Here is how I have my data organized. I used a function online that fast marches through a 3D image, and it outputs a n length cell of points, which are connected incrementally (as in S{1}(1,:) is connected to S{1}(2,:), etc). If you use the visualize_centerline.m attached you can see the picture.
For some code I'm going to do analysis on, though, I need to find points and connectivity. My problems are thus:
• S{1:length(S)} contains duplicate points. If S{i},(1,:) is the same as S{j}(end,:), i is the continuation of the line j and S{j}(1,:) == S{i}(end,:).
• The lines are arrayed randomly, such that for any line i, j can range from 1:length(S). If it was always incremental, as in S{2} continues from S{1} I can understand it. The randomness throws off my thought process on how best to code it.
• I want to arrange a connectivity matrix so I have the point indices marked. As in [1 2; 2 3] means point 1 is connected to point 2. 1D connections for a line, more or less, stored for later analysis.

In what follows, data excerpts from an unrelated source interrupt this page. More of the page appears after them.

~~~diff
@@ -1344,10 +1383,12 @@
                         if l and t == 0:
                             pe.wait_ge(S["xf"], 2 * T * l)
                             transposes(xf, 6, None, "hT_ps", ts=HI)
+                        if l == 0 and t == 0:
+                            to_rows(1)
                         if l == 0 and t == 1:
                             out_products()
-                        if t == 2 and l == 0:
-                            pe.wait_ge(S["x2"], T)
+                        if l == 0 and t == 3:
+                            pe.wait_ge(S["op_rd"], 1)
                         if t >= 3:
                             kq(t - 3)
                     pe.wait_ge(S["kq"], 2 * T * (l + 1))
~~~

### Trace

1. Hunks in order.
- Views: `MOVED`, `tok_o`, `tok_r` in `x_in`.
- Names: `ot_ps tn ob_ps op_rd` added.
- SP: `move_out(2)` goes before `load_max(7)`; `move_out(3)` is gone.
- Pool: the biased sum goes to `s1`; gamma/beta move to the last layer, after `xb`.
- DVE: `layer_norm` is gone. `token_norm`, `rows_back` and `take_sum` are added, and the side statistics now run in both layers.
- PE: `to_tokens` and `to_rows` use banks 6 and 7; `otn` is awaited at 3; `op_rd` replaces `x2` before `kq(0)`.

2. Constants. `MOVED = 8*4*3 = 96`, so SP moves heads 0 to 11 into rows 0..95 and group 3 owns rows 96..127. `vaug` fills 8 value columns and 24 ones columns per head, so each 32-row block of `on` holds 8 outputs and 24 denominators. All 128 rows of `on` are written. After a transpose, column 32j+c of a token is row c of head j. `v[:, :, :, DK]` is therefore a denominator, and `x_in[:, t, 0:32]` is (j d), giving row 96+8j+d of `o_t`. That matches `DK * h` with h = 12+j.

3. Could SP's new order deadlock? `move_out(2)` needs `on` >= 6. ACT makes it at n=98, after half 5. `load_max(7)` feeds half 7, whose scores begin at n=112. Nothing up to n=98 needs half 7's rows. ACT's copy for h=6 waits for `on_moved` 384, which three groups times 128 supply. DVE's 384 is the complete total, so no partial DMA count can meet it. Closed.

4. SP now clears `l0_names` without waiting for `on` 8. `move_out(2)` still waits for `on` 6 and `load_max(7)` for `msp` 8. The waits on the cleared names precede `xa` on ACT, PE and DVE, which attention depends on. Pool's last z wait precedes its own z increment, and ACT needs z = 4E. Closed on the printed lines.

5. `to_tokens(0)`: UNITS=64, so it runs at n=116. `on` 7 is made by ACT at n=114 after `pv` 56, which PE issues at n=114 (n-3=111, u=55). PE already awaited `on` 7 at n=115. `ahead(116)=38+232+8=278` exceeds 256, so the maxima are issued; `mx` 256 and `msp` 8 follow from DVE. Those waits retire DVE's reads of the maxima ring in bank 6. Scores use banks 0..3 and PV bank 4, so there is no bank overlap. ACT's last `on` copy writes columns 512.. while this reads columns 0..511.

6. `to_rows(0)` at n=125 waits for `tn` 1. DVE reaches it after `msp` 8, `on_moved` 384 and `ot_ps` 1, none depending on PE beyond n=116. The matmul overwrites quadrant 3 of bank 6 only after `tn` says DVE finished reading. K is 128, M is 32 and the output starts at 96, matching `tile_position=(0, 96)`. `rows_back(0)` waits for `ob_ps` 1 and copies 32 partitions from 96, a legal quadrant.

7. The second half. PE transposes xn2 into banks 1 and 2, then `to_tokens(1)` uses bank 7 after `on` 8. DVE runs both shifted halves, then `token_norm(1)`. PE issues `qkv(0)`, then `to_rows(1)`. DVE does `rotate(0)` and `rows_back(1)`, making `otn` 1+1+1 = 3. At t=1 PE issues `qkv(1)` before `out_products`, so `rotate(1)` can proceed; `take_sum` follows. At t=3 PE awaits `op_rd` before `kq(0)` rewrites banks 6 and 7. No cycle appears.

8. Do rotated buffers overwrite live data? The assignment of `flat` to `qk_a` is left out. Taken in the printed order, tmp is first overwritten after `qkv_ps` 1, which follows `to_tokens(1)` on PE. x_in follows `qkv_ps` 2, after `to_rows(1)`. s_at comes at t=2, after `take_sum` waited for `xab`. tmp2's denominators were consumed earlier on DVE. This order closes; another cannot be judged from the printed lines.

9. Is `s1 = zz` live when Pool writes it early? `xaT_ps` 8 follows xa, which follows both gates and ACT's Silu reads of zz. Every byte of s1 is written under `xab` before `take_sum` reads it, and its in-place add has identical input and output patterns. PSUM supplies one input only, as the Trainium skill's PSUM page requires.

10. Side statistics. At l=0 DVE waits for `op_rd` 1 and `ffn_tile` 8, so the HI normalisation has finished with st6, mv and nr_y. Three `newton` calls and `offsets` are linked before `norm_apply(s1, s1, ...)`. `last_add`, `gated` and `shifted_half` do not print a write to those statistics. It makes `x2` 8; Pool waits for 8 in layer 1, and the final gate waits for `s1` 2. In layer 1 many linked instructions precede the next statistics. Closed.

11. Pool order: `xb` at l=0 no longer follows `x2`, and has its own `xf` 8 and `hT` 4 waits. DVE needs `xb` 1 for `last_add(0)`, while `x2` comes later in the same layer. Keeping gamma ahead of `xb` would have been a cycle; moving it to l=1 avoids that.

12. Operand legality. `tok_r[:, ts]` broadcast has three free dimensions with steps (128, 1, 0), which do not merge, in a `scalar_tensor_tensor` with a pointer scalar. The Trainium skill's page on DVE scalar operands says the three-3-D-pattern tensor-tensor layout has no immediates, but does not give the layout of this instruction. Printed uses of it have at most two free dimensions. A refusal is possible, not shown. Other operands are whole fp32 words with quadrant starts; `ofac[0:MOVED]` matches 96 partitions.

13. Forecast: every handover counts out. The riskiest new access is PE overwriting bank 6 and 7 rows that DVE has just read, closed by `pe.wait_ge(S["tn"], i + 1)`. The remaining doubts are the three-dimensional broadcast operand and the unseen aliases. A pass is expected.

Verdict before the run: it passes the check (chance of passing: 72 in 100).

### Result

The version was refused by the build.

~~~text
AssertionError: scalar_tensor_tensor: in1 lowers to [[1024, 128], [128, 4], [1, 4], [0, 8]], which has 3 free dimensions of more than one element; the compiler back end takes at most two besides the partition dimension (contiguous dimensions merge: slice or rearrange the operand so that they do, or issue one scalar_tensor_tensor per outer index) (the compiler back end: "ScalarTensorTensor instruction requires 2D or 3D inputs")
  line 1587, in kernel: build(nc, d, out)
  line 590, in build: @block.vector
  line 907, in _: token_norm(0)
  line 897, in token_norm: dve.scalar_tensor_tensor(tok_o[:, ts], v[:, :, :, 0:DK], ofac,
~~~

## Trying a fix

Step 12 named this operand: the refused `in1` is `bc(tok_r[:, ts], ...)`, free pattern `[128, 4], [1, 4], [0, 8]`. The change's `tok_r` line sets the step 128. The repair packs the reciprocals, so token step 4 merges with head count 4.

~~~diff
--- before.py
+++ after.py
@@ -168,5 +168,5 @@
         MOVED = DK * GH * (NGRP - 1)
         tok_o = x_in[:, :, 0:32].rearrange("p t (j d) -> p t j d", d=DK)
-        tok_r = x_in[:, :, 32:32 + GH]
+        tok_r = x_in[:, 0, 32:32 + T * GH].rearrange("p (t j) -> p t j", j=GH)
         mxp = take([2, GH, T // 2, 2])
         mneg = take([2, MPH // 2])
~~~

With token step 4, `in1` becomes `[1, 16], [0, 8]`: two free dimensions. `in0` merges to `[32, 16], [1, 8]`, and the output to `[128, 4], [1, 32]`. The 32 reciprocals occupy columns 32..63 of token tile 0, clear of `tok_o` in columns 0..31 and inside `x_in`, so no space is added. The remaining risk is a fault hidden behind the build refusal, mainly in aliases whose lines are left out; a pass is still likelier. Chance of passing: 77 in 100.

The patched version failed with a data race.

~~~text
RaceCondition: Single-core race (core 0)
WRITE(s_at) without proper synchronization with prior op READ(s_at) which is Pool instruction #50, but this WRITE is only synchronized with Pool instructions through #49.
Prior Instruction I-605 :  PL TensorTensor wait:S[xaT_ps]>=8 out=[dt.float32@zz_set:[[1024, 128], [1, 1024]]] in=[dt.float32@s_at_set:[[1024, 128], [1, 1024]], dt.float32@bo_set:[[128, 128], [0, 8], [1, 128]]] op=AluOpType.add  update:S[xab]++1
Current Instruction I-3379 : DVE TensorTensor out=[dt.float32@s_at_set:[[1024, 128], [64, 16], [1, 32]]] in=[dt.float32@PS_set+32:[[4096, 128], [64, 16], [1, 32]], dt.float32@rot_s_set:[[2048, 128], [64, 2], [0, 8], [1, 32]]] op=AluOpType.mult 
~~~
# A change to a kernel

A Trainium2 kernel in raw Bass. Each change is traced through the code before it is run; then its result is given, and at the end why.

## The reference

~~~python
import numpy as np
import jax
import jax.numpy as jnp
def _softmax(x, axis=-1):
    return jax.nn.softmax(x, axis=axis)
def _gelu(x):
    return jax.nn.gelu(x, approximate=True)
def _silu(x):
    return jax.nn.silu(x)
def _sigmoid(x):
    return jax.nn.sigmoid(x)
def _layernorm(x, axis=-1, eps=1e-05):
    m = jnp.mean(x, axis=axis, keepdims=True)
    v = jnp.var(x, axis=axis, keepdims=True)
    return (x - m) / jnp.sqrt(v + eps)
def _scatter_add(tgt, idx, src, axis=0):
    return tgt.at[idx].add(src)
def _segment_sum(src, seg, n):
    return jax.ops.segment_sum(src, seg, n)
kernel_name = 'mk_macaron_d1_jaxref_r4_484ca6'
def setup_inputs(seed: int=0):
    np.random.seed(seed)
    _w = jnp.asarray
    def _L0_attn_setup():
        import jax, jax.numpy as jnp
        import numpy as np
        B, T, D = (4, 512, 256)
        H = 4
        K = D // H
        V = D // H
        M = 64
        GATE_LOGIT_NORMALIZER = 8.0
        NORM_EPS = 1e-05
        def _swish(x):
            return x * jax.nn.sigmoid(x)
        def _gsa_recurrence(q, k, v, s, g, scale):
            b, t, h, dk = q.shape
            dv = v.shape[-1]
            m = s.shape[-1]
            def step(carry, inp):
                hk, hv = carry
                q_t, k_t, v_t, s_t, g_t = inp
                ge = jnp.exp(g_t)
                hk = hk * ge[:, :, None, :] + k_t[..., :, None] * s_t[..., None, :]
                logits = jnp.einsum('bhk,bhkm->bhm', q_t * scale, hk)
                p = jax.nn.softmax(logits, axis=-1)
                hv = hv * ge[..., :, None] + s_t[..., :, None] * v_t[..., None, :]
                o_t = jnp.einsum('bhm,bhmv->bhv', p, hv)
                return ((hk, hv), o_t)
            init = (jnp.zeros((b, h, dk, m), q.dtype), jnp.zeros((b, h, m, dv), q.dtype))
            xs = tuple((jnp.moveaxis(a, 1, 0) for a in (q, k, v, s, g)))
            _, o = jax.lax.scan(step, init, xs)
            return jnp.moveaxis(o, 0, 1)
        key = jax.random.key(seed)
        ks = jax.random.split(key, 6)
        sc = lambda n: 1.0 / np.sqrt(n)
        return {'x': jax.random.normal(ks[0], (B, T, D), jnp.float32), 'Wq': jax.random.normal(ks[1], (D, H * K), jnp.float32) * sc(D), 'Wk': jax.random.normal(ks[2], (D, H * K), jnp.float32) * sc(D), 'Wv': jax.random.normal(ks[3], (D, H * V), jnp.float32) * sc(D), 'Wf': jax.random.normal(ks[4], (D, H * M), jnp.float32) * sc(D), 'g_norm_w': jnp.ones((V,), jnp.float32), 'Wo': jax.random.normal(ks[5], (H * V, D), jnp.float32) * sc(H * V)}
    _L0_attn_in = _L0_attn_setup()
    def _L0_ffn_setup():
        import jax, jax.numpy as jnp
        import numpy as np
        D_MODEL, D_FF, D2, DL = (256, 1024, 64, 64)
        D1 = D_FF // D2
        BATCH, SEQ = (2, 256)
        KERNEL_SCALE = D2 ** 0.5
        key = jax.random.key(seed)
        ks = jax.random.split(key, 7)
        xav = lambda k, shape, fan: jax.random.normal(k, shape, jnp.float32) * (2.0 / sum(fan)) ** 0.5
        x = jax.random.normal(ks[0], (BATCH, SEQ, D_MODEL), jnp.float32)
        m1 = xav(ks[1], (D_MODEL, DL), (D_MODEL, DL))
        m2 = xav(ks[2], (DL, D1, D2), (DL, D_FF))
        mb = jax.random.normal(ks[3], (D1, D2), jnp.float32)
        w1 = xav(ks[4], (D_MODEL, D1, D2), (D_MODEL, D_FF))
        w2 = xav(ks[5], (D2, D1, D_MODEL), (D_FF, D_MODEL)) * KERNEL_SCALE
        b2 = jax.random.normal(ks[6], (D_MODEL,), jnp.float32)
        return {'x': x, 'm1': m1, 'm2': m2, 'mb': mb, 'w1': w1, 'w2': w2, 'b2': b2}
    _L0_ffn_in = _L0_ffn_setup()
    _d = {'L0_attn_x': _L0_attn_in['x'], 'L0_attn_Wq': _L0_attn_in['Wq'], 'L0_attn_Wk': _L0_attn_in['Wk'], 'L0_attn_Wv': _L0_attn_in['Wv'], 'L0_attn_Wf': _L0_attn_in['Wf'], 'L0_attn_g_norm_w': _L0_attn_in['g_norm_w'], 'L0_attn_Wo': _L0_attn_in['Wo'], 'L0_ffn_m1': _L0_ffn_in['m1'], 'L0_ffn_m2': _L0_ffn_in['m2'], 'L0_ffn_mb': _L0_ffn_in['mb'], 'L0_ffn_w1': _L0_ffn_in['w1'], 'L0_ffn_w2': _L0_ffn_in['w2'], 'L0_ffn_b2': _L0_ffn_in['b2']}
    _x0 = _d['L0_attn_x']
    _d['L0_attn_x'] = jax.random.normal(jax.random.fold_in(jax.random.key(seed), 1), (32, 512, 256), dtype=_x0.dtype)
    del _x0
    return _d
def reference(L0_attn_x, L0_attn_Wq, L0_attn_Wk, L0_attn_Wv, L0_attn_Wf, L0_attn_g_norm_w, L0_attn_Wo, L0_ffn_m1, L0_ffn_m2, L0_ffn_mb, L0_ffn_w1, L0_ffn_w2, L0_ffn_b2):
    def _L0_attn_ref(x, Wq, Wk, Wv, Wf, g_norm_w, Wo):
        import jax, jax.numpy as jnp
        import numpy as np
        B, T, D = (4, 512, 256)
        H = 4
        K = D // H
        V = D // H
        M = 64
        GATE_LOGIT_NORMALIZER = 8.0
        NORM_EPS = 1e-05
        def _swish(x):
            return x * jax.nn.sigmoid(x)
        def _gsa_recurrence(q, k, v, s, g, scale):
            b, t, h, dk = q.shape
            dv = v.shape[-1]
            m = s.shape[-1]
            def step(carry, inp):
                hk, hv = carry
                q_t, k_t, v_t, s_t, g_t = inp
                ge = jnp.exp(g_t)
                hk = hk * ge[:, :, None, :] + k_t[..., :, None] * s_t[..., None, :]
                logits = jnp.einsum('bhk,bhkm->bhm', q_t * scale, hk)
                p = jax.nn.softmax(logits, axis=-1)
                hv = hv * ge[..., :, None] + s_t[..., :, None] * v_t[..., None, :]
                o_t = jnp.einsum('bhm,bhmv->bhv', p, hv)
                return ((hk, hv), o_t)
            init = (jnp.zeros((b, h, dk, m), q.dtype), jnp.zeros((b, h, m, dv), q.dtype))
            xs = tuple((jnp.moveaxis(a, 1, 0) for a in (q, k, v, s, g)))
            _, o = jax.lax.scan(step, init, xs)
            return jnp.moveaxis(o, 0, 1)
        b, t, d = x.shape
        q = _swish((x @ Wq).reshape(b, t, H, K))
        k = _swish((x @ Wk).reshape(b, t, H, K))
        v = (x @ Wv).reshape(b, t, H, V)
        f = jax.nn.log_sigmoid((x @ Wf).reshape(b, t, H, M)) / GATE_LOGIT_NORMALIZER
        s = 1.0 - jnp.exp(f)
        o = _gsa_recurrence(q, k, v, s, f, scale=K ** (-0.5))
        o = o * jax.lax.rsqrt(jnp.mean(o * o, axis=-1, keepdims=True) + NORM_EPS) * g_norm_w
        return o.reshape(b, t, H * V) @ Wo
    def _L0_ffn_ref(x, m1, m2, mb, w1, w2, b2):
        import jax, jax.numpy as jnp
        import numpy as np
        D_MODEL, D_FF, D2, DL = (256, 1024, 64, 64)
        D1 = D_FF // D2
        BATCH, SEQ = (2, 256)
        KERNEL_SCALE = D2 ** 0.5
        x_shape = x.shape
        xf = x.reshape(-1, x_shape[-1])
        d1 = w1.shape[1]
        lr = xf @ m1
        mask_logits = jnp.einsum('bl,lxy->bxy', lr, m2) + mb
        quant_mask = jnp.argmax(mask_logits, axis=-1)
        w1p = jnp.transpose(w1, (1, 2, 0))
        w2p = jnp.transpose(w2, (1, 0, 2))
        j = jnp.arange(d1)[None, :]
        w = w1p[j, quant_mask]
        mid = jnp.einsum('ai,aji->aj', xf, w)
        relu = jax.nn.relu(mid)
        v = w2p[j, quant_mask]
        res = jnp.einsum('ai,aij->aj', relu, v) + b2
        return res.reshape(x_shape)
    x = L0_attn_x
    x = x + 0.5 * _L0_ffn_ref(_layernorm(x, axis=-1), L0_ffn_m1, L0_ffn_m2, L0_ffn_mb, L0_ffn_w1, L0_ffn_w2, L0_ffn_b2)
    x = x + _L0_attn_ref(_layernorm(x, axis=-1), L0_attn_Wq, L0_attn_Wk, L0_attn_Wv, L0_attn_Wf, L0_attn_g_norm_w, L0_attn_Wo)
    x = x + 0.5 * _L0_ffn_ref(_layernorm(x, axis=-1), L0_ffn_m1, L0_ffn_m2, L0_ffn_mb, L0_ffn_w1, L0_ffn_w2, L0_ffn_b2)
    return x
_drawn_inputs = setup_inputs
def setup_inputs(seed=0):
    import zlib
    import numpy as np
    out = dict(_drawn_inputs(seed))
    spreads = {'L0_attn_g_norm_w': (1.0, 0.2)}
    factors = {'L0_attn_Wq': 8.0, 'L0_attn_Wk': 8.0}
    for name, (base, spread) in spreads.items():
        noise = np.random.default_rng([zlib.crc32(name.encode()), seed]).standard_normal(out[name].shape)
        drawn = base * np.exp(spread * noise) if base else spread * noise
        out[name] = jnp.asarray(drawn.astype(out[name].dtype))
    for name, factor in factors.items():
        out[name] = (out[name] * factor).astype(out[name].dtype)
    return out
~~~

• The kicker in all of this is some lines in S are disconnected, see here. I'm going to have to connect this to create a bifurcation, I was thinking to the min distance of the closest S{i}(end,:) point. In here, im not creating any points, just a connection.
Any ideas on how best to do this? What I want to have at the end of the day is this:
• A pointMx with non-duplicate points n_points x 3 columns for x,y,z coordinates, and
• A faceMx with m x 2 columns, for pt1, pt2 indices for each connection.
I attached the data here so you can see/visualize my data.
Thanks for any advice you can give. I've been puzzling over this for a few hours, I was thinking first I could re-number the S{1:end} to make it coherent, 2 leading from 1, and then link it incrementally.